Thursday, 5 April 2007

Red tape - the 'belts' in Japans' engine

How the Japanese love red tape and long-winded processes!

I don't mind a good sensible system with forms and checks but today I relived the experience I had with Vodafone, now Softbank, when I helped Jacob and his new room mate get mobile phones.

In brief, when I got my phone from Vodafone last June I had to go through all sorts of hoops, fill out forms in octicate, wait five days and shout at the staff to pull their fingers out.

Apparently as of 1 April there is a new policy in place at Softbank regarding ID requirements. In the past you just needed your passport, now you need your passport and Alien registration.

Now when you first arrive here you have to register as an Alien. You get a certificate issued which you use before your official plastic card thing arrives two weeks later. The guts of the dispute with Softbank today was they were asking clearly for the card and I was arguing with them more than clearly that their English material stipulates they require a certificate. Now the chap was being a bit Japanese and exercising his sphincter muscle over the fact I was laying into him.

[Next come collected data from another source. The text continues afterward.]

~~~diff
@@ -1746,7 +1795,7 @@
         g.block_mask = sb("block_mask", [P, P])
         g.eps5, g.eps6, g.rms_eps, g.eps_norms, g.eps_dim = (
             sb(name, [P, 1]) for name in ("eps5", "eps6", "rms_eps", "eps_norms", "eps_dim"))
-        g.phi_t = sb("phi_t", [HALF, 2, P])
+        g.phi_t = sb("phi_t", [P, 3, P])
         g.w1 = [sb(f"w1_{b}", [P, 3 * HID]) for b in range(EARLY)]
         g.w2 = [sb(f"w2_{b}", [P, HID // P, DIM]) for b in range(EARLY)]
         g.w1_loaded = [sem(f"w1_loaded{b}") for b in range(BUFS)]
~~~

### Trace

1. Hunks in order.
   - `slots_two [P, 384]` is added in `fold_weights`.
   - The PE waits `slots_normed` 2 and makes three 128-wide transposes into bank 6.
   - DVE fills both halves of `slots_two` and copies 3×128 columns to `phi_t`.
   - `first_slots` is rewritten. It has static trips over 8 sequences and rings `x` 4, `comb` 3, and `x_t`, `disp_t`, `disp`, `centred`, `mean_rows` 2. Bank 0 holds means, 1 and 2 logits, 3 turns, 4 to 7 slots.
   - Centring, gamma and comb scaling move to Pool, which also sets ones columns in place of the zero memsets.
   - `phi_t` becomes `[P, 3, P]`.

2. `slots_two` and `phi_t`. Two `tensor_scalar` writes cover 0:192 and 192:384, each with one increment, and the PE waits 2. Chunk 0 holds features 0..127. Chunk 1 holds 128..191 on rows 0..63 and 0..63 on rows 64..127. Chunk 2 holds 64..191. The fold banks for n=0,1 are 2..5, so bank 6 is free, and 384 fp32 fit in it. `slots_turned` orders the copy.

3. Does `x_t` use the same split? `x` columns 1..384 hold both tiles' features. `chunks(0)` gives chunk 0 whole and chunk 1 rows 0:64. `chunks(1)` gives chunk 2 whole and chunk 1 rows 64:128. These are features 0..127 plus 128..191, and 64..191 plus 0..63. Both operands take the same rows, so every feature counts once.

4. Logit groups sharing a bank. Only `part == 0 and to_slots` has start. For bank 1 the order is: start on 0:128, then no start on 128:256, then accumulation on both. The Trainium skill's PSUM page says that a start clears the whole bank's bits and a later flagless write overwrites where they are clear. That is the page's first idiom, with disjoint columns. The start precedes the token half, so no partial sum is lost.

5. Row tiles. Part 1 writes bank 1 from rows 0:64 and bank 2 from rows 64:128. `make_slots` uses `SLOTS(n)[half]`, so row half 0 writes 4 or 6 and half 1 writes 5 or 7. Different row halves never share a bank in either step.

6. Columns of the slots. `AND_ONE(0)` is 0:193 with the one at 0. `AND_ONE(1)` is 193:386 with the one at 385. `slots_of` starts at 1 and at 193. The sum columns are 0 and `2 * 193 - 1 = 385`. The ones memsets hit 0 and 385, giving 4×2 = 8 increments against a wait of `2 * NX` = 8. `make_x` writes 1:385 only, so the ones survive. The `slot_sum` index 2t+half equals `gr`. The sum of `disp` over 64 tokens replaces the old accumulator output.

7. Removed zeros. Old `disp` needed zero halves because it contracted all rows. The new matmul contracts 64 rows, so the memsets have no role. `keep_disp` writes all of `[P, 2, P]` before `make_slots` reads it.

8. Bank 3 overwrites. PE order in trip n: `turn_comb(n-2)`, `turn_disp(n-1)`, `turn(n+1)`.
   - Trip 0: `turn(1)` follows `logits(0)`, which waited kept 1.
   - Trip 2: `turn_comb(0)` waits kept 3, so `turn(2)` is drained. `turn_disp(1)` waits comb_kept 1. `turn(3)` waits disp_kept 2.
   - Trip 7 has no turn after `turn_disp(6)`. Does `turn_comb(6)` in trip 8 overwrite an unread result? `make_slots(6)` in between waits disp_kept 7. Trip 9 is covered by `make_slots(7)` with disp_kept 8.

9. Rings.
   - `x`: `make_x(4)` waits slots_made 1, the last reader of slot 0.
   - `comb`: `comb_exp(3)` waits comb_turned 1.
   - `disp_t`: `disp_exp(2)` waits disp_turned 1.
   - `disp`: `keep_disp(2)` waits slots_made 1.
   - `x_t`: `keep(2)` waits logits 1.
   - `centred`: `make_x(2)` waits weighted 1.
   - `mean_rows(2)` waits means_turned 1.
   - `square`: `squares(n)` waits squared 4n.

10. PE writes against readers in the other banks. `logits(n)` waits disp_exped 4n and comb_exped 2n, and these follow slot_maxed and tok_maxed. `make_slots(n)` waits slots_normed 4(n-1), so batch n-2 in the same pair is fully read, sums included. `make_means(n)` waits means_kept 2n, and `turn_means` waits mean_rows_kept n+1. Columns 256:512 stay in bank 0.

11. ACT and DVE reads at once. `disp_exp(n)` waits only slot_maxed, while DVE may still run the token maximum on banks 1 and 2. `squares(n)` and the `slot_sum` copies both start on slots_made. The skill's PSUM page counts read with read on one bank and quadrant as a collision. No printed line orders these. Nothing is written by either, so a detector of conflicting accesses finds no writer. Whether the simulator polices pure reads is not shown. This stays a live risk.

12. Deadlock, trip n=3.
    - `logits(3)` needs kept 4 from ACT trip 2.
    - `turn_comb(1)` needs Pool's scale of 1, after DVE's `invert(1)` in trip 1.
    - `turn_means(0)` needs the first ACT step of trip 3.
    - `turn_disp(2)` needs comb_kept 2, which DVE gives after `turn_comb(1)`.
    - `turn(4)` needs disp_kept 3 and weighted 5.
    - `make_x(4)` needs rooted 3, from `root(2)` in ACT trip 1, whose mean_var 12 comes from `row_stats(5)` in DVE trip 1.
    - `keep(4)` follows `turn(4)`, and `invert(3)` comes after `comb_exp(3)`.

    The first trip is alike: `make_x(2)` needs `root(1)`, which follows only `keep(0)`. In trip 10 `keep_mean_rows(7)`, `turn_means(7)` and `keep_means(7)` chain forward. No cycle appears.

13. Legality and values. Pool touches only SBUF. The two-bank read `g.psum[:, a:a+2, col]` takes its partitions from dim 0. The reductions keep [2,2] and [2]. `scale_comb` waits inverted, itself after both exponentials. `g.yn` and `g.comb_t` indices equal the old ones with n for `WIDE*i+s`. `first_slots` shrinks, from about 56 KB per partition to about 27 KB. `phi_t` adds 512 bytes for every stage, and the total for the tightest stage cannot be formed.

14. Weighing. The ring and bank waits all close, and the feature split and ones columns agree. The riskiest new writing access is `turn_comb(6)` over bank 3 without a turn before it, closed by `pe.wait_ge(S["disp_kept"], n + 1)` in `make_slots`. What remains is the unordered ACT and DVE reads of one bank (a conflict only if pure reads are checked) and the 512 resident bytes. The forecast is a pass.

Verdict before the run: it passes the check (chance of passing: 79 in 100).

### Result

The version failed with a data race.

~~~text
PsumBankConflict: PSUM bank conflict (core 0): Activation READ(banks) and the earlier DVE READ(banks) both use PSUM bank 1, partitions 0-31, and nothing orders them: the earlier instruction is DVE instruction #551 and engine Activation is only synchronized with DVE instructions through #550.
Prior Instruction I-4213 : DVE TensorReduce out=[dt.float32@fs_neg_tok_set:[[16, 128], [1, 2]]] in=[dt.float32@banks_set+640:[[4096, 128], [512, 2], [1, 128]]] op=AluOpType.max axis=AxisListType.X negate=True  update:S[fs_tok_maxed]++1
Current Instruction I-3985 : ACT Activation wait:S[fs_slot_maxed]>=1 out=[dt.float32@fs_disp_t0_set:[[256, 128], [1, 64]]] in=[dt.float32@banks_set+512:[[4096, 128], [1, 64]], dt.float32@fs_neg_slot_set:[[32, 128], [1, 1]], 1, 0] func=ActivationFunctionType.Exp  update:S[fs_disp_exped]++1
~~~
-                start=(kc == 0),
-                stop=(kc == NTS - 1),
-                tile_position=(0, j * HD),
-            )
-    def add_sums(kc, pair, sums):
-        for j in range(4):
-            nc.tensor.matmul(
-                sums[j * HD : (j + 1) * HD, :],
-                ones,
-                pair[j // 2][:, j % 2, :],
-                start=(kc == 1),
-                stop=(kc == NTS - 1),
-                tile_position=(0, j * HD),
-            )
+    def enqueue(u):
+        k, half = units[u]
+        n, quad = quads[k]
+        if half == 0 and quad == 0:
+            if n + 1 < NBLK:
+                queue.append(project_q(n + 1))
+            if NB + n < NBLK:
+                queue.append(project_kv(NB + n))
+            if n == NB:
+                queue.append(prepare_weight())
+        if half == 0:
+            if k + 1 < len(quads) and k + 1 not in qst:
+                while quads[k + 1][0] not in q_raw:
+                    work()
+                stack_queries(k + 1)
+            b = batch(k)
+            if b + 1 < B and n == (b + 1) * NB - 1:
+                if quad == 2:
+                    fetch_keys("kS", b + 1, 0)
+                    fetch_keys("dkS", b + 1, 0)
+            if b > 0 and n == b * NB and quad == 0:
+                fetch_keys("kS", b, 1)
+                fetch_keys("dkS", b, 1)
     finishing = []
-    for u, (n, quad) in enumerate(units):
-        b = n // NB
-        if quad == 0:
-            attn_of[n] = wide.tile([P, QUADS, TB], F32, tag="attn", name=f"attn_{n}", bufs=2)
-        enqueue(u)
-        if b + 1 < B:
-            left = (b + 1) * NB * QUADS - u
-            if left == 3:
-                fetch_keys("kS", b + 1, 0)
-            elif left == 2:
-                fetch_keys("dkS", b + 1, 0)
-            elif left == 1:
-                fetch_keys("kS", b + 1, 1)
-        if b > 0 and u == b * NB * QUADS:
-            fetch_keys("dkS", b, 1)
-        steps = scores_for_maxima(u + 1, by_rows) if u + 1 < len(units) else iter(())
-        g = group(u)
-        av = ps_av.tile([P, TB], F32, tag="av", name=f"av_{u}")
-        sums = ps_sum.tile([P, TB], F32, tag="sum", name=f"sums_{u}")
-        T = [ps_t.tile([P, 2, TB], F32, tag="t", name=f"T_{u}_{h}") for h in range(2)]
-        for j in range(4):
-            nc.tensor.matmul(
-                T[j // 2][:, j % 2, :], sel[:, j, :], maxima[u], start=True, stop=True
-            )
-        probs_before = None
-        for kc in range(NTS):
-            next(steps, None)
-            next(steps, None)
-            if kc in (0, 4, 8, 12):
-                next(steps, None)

He was quite good at English and I asked him the star question - "Do you know what the English word 'bullshit' means?" He said yes. I told him that what he was saying was 'bullshit' and that we would not be accepting their policy because their argument was flawed. I also leaned on him about how many people we could tell about the bad Softbank service considering how many new teachers Jacob and I have contact with.

Anyway, as Japanese do, a short natter on the phone to someone (?President?) and wallah we had phone services coming out our ears!

In true Cole-style, I had ensured Jacob and his new room mate had all the paper work in perfect order before we went. I'd already been through a five day trauma last year with this company and knew that if you went in there with your homework done they couldn't stuff you around.

You've gotta get ballsy with these folks. They'll give you the run around if you let them. Don't accept their nonsense and their inability to be flexible in a process. And a final warning, if a company is going to print English marketing material then they best have their English pretty clear otherwise they could find themselves in a dispute over the difference between a card and a certificate.